Ketika menunggu, tiba-tiba handphone-nya berdering pelan. Reynata menghubunginya. Wajah Miki berubah semringah. Akhirnya ada yang bisa dia lakukan selama menunggu Karin selesai bicara dengan Luna.
"Halo, Reyyyyyyyyyy." sapa Miki.
"Halo. Duh, semangat banget sih suaranya. Senang ya, dapet telepon ari gua?" goda Reynata.
"Senang lah. Lu telepon diwaktu yang tepat."
"Oh iya? Untung, deh. Gua pikir lu lagi diluar atau main sama teman-teman lu."
"Seharian ini gua di rumah aja. Kan, gua udah bilang tadi pagi sama lu."
"Hahaha, ya kali aja berubah pikiran. Lu kan tipe yang enggak bisa diem, Ki. Masih sendirian? Karin sama Luna udah pulang belum?"
"Udah. Karin lagi ngobrol sama Luna dikamar Luna. Gua disuruh nunggu sampai mereka selesai ngomong."

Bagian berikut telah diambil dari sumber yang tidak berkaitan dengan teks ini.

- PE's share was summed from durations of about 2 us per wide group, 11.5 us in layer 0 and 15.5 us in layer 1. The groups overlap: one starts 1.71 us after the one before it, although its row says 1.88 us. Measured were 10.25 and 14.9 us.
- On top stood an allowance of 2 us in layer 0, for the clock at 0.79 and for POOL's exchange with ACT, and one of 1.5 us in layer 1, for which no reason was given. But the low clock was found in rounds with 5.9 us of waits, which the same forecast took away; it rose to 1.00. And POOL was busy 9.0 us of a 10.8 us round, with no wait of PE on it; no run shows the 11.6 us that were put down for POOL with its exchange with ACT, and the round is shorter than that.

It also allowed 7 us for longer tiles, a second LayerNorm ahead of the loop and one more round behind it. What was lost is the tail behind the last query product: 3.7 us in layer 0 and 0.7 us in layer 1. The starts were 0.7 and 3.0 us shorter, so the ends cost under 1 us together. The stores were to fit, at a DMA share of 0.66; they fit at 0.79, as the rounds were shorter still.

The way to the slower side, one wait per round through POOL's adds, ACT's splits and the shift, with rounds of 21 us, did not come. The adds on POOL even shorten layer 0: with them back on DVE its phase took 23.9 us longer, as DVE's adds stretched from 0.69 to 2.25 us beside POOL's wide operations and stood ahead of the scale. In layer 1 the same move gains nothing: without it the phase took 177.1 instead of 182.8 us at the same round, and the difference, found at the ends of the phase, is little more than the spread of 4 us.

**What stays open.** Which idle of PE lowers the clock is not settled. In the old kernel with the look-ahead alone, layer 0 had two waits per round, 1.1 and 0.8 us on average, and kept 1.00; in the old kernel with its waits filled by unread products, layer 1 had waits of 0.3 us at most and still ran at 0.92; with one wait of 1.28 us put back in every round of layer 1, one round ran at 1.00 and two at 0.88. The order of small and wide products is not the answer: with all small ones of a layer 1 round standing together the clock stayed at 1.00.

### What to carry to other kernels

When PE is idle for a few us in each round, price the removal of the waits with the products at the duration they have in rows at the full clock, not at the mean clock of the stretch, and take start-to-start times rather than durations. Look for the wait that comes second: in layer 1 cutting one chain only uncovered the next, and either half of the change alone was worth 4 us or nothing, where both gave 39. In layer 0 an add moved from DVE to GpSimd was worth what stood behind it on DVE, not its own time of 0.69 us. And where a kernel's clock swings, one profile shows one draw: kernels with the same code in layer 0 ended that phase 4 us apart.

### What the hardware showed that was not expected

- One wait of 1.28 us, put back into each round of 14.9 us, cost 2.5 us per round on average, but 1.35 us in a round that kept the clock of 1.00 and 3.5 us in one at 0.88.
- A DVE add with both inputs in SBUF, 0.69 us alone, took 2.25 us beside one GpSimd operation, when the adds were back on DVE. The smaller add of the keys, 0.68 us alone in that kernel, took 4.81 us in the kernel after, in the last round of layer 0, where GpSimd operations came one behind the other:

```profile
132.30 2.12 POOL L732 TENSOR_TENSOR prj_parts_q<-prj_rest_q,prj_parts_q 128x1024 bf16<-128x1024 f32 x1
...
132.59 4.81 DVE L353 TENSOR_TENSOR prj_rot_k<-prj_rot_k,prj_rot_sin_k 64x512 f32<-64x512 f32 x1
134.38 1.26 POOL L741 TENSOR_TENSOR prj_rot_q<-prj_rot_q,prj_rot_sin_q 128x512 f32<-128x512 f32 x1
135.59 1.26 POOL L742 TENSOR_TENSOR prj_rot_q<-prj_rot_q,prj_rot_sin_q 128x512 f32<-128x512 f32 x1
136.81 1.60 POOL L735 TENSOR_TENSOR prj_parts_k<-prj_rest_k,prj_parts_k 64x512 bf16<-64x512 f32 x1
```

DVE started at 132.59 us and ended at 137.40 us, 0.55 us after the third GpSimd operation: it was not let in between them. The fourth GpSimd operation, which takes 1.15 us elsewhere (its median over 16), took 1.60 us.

"Kok gitu? Kenapa lu enggak diajak?"
"Enggak tahu, kata Karin dia mau coba ngomong empat mata sama Luna."
"Ada masalah, ya?"
"Enggak tahu, nih Rey. Akhir-akhir ini sikapnya Luna aneh."
"Aneh, gimana?"
"Dia jadi jarang ngomong, dan lebih sering di kamar. Dia kayak gitu setelah beberapa kali ketemu sama Paman Agung. Kalau ditanya, dia cuma bilang capek dan keperluannya ketemu sama Paman Agung buat ngomongin warisan mendiang nyokapnya."
"Mungkin ada masalah sama warisan mendiang nyokapnya. Saudara-saudaranya enggak setuju, gitu?"
"Enggak tahu, Rey. Dia sama sekali enggak mau cerita. Nah, sekarang si Karin lagi nyoba ngobrol sama Luna."
"Hmmm, gitu." terdengar helaan nafas panjang dan berat dari Reynata. "Kalau Luna enggak mau ngomong juga, kalian coba tanya Paman Agung aja. Biar kita, si Luna kenapa."
"Iya, nanti gua juga mau usulin begitu ke Karin." Miki berganti posisi menjadi berbaring. "Gara-gara sikap Luna yang aneh, suasana rumah jadi ikutan aneh, Rey. Sepi."
Miki mendengar Reynata berdeham pelan. "Mudah-mudahan sikapnya Luna enggak keterusan begitu. Coba deh, nanti gua ngubungin si Luna... jadi, ikutan penasaran dia kenapa."
"Iya, coba deh lu ngobrol. Kalian kan sesama AB, mungkin dia mau cerita yang sebenarnya sama lu."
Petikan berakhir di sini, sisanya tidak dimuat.